Wichita-area parents soon will have access to a program that teaches babies how to flip, float and survive in deep water before they know how to walk or talk.
The program, called Infant Swimming Resource, aims to prevent drownings – the leading cause of accidental death among children younger than 2 – by teaching babies self-rescue techniques. Erin Spitz, an Andover mother and the area’s first ISR-certified instructor, will provide lessons at the Wichita Swim Club beginning Jan. 6.
“I just sort of honed in on what I really want to do, which is stop drownings,” said Spitz, 46, who swam at the collegiate level for the University of Kansas. Since then, she has taught swimming and coached swim teams in Kansas, Texas and elsewhere.
“If you want your kids to be truly water-safe, this is the way,” she said. “It’s amazing, but it works. … I wish it had been available when mine were little.”
ISR Self-Rescue lessons are aimed at children ages 6 months and up. Infants learn to roll onto their backs and float in deep water, then to rest, breathe and maintain that position until help arrives.
Toddlers and older children learn a “swim-float-swim” sequence in which they swim with their heads down, roll onto their backs to float, rest and breathe, and then roll back over to resume swimming until they can safely exit the water.
Lessons are 10 minutes a day, Monday through Friday, over the course of four to six weeks. They are one-on-one with the instructor, with parents nearby on the pool deck.

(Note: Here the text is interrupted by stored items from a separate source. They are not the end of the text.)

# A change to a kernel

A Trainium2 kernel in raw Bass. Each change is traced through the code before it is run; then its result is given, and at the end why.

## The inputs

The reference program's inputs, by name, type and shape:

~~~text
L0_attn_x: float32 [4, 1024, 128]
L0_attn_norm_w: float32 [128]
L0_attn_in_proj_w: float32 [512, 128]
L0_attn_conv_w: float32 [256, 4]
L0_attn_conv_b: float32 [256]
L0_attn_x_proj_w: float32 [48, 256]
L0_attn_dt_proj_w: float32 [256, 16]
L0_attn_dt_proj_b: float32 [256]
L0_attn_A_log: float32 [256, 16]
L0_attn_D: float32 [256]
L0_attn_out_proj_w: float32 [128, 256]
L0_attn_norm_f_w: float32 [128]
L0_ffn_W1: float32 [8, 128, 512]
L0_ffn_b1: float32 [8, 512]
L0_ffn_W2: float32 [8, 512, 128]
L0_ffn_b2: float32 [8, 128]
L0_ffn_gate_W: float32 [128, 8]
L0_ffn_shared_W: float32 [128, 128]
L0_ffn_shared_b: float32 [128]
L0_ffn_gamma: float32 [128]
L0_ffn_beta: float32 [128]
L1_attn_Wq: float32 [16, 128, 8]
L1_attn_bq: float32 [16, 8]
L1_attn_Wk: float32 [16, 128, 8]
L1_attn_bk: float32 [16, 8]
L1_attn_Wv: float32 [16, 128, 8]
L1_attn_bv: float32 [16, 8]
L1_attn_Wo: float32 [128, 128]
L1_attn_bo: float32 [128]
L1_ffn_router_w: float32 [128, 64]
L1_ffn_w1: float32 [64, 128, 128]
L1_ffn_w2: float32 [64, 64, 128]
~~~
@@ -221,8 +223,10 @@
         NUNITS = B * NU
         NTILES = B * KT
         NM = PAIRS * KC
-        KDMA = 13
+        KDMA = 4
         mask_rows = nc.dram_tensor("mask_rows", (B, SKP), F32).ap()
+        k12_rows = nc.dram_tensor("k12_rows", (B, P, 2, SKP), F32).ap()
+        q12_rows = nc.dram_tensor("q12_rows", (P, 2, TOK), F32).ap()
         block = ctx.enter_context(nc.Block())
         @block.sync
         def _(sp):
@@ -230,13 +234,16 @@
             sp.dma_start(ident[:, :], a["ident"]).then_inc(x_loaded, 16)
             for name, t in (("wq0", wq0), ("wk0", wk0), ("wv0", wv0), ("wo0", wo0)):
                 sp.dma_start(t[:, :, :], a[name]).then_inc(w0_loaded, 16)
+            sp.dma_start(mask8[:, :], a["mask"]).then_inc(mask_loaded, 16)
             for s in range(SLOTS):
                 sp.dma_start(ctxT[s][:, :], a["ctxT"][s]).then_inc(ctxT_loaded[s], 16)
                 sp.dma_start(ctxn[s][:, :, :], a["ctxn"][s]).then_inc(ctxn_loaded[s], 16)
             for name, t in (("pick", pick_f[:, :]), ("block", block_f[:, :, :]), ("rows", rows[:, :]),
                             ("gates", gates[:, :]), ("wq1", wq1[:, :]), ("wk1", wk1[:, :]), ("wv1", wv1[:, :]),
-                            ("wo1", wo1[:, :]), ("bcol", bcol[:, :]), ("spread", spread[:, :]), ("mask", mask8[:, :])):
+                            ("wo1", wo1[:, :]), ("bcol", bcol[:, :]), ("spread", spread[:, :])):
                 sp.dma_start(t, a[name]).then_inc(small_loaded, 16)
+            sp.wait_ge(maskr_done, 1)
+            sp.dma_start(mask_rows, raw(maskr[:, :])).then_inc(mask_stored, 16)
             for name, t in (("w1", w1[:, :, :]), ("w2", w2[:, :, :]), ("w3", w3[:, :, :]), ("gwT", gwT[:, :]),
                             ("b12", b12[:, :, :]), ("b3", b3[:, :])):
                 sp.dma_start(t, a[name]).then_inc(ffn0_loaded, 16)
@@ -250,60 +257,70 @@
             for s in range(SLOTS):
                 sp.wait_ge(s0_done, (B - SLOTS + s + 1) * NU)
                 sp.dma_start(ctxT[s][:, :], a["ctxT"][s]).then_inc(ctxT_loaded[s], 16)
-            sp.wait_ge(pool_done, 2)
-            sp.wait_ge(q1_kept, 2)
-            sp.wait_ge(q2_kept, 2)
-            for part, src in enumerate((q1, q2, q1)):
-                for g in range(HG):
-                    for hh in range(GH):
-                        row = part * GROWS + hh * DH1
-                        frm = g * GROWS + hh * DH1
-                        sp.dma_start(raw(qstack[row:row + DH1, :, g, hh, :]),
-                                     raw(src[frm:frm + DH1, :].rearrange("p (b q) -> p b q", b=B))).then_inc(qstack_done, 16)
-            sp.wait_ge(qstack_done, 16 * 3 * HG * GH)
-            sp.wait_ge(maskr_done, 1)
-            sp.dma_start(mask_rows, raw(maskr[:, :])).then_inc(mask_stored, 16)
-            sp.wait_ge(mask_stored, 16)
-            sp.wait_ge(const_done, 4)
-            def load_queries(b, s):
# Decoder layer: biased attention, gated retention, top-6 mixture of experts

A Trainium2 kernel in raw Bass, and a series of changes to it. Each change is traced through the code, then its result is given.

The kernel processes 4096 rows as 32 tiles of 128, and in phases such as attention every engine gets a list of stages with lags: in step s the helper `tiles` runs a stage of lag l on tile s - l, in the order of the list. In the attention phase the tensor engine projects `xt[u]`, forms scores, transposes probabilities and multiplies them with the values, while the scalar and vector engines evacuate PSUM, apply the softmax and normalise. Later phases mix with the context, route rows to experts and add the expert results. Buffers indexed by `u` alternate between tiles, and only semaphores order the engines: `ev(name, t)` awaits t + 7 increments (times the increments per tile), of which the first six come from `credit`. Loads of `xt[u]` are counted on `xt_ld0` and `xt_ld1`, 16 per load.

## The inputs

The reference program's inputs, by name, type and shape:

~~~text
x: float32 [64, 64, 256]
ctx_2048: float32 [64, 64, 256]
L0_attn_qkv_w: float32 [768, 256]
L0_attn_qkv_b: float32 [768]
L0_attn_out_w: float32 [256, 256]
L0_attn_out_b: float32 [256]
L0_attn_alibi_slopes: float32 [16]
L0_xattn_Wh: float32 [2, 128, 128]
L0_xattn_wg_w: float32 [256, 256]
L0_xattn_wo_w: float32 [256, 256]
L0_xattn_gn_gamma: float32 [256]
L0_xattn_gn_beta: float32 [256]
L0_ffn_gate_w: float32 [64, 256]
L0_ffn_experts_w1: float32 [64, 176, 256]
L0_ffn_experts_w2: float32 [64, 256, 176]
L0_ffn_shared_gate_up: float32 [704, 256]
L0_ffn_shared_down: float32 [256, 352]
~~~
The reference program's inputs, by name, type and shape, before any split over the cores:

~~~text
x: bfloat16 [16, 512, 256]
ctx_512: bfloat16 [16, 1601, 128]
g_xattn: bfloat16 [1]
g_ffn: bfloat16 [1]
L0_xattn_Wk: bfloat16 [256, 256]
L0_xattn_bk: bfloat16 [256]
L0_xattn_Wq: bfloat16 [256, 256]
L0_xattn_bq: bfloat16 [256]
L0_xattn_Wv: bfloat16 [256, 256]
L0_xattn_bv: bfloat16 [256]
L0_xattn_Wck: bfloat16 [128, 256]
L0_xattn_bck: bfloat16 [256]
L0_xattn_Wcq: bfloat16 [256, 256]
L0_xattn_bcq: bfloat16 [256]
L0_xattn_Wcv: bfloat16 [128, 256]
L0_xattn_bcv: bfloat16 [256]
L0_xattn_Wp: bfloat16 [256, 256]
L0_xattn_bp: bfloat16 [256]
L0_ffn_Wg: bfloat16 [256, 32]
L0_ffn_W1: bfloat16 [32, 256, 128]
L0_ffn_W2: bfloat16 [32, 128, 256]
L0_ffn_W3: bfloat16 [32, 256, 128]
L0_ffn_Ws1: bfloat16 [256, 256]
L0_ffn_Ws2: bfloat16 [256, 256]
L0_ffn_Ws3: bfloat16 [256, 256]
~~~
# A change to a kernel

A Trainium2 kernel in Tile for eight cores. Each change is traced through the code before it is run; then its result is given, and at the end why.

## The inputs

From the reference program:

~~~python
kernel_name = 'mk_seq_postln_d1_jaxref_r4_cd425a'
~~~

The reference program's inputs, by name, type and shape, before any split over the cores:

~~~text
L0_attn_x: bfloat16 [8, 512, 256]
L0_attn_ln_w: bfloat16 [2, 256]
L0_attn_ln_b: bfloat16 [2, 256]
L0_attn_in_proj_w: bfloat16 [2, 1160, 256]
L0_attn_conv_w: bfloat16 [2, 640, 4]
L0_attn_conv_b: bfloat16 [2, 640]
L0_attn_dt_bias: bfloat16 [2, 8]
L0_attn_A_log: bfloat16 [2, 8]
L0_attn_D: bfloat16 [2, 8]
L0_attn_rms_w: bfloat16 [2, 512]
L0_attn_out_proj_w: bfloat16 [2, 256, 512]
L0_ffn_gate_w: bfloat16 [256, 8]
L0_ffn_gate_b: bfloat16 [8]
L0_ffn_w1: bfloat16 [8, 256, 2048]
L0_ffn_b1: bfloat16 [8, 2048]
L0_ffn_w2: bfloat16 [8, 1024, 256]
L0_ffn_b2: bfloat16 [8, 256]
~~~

Children often practice in clothes rather than bathing suits because most youngsters who fall into water do so fully clothed, and the lessons aim to replicate emergency situations.
“I’ve been teaching for a long time, and my mind was blown,” said Spitz, who traveled to Huntsville, Ala., this fall for the six-week training course to become an instructor. “The goal is to have your child water-safe, so if you have a pool or the grandparents have a pool, it’s about peace of mind.”
The program has been controversial. A policy statement issued by the American Academy of Pediatrics in 2006 cautioned that dog-paddling infants and toddlers, cute as they may be, could lure parents into a false sense of security.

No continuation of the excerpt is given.